[MATERIALS PROVIDED — start]

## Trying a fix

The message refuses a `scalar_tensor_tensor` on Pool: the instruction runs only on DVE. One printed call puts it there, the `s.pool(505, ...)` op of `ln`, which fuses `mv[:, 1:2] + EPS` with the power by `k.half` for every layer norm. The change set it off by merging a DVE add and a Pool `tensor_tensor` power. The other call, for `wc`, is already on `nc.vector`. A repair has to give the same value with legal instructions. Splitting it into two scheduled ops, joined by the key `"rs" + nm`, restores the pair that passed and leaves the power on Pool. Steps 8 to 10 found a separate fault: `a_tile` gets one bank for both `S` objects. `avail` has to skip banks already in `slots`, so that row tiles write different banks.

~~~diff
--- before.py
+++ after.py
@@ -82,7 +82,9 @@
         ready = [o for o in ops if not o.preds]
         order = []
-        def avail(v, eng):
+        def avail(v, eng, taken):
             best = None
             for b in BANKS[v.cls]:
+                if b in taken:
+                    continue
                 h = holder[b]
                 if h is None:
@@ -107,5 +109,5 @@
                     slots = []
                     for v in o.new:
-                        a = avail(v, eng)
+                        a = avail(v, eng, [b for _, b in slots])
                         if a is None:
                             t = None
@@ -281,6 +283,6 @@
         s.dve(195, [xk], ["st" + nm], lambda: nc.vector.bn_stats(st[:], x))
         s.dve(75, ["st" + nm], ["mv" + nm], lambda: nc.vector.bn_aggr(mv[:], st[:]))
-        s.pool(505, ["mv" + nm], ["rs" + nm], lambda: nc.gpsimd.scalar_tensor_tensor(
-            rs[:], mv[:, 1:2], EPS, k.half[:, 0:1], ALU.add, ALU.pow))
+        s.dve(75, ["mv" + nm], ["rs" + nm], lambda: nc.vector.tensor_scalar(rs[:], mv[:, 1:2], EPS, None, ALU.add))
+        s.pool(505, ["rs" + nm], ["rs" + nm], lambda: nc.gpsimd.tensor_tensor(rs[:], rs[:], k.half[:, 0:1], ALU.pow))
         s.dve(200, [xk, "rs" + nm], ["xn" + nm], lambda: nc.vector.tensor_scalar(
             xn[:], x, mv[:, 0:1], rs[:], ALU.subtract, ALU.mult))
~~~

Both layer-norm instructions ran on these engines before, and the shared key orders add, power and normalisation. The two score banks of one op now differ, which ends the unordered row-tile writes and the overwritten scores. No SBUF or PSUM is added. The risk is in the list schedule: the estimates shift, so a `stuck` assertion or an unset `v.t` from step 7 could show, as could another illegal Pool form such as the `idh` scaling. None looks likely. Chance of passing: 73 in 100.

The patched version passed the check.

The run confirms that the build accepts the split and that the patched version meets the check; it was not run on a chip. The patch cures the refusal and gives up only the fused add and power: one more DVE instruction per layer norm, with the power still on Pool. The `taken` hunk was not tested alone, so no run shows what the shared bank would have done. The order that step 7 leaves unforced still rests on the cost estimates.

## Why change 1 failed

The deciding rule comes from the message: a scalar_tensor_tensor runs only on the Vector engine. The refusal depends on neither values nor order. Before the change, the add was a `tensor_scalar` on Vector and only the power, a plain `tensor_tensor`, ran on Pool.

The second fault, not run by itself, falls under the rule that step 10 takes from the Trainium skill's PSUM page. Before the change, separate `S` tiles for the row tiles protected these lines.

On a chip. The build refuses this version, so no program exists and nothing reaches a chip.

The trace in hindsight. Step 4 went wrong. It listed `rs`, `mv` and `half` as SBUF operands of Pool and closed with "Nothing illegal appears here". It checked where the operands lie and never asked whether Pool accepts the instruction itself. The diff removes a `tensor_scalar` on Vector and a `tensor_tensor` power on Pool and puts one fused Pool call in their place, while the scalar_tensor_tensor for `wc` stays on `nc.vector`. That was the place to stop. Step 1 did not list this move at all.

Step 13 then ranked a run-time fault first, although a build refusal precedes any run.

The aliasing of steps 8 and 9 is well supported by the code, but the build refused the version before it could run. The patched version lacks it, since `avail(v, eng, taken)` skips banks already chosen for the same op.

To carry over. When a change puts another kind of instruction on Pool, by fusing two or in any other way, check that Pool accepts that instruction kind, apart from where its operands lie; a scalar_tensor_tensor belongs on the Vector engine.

[MATERIALS PROVIDED — finish]

WHAT THE TASK ASKS —
Word for word, set down all the lines above.

EXERCISE SOLUTION —
## Trying a fix

The message refuses a `scalar_tensor_tensor` on Pool: the instruction runs only on DVE. One printed call puts it there, the `s.pool(505, ...)` op of `ln`, which fuses `mv[:, 1:2] + EPS` with the power by `k.half` for every layer norm. The change set it off by merging a DVE add and a Pool `tensor_tensor` power. The other call, for `wc`, is already on `nc.vector`. A repair has to give the same value with legal instructions. Splitting it into two scheduled ops, joined by the key `"rs" + nm`, restores the pair that passed and leaves the power on Pool. Steps 8 to 10 found a separate fault: `a_tile` gets one bank for both `S` objects. `avail` has to skip banks already in `slots`, so that row tiles write different banks.

~~~diff
--- before.py
+++ after.py
@@ -82,7 +82,9 @@
         ready = [o for o in ops if not o.preds]
         order = []
-        def avail(v, eng):
+        def avail(v, eng, taken):
             best = None
             for b in BANKS[v.cls]:
+                if b in taken:
+                    continue
                 h = holder[b]
                 if h is None:
@@ -107,5 +109,5 @@
                     slots = []
                     for v in o.new:
-                        a = avail(v, eng)
+                        a = avail(v, eng, [b for _, b in slots])
                         if a is None:
                             t = None
@@ -281,6 +283,6 @@
         s.dve(195, [xk], ["st" + nm], lambda: nc.vector.bn_stats(st[:], x))
         s.dve(75, ["st" + nm], ["mv" + nm], lambda: nc.vector.bn_aggr(mv[:], st[:]))
-        s.pool(505, ["mv" + nm], ["rs" + nm], lambda: nc.gpsimd.scalar_tensor_tensor(
-            rs[:], mv[:, 1:2], EPS, k.half[:, 0:1], ALU.add, ALU.pow))
+        s.dve(75, ["mv" + nm], ["rs" + nm], lambda: nc.vector.tensor_scalar(rs[:], mv[:, 1:2], EPS, None, ALU.add))
+        s.pool(505, ["rs" + nm], ["rs" + nm], lambda: nc.gpsimd.tensor_tensor(rs[:], rs[:], k.half[:, 0:1], ALU.pow))
         s.dve(200, [xk, "rs" + nm], ["xn" + nm], lambda: nc.vector.tensor_scalar(
             xn[:], x, mv[:, 0:1], rs[:], ALU.subtract, ALU.mult))
~~~

Both layer-norm instructions ran on these engines before, and the shared key orders add, power and normalisation. The two score banks of one op now differ, which ends the unordered row-tile writes and the overwritten scores. No SBUF or PSUM is added. The risk is in the list schedule: the estimates shift, so a `stuck` assertion or an unset `v.t` from step 7 could show, as could another illegal Pool form such as the `idh` scaling. None looks likely. Chance of passing: 73 in 100.

The patched version passed the check.

The run confirms that the build accepts the split and that the patched version meets the check; it was not run on a chip. The patch cures the refusal and gives up only the fused add and power: one more DVE instruction per layer norm, with the power still on Pool. The `taken` hunk was not tested alone, so no run shows what the shared bank would have done. The order that step 7 leaves unforced still rests on the cost estimates.

## Why change 1 failed

The deciding rule comes from the message: a scalar_tensor_tensor runs only on the Vector engine. The refusal depends on neither values nor order. Before the change, the add was a `tensor_scalar` on Vector and only the power, a plain `tensor_tensor`, ran on Pool.

The second fault, not run by itself, falls under the rule that step 10 takes from the Trainium skill's PSUM page. Before the change, separate `S` tiles for the row tiles protected these lines.

On a chip. The build refuses this version, so no program exists and nothing reaches a chip.

The trace in hindsight. Step 4 went wrong. It listed `rs`, `mv` and `half` as SBUF operands of Pool and closed with "Nothing illegal appears here". It checked where the operands lie and never asked whether Pool accepts the instruction itself. The diff removes a `tensor_scalar` on Vector and a `tensor_tensor` power on Pool and puts one fused Pool call in their place, while the scalar_tensor_tensor for `wc` stays on `nc.vector`. That was the place to stop. Step 1 did not list this move at all.

Step 13 then ranked a run-time fault first, although a build refusal precedes any run.

The aliasing of steps 8 and 9 is well supported by the code, but the build refused the version before it could run. The patched version lacks it, since `avail(v, eng, taken)` skips banks already chosen for the same op.

To carry over. When a change puts another kind of instruction on Pool, by fusing two or in any other way, check that Pool accepts that instruction kind, apart from where its operands lie; a scalar_tensor_tensor belongs on the Vector engine.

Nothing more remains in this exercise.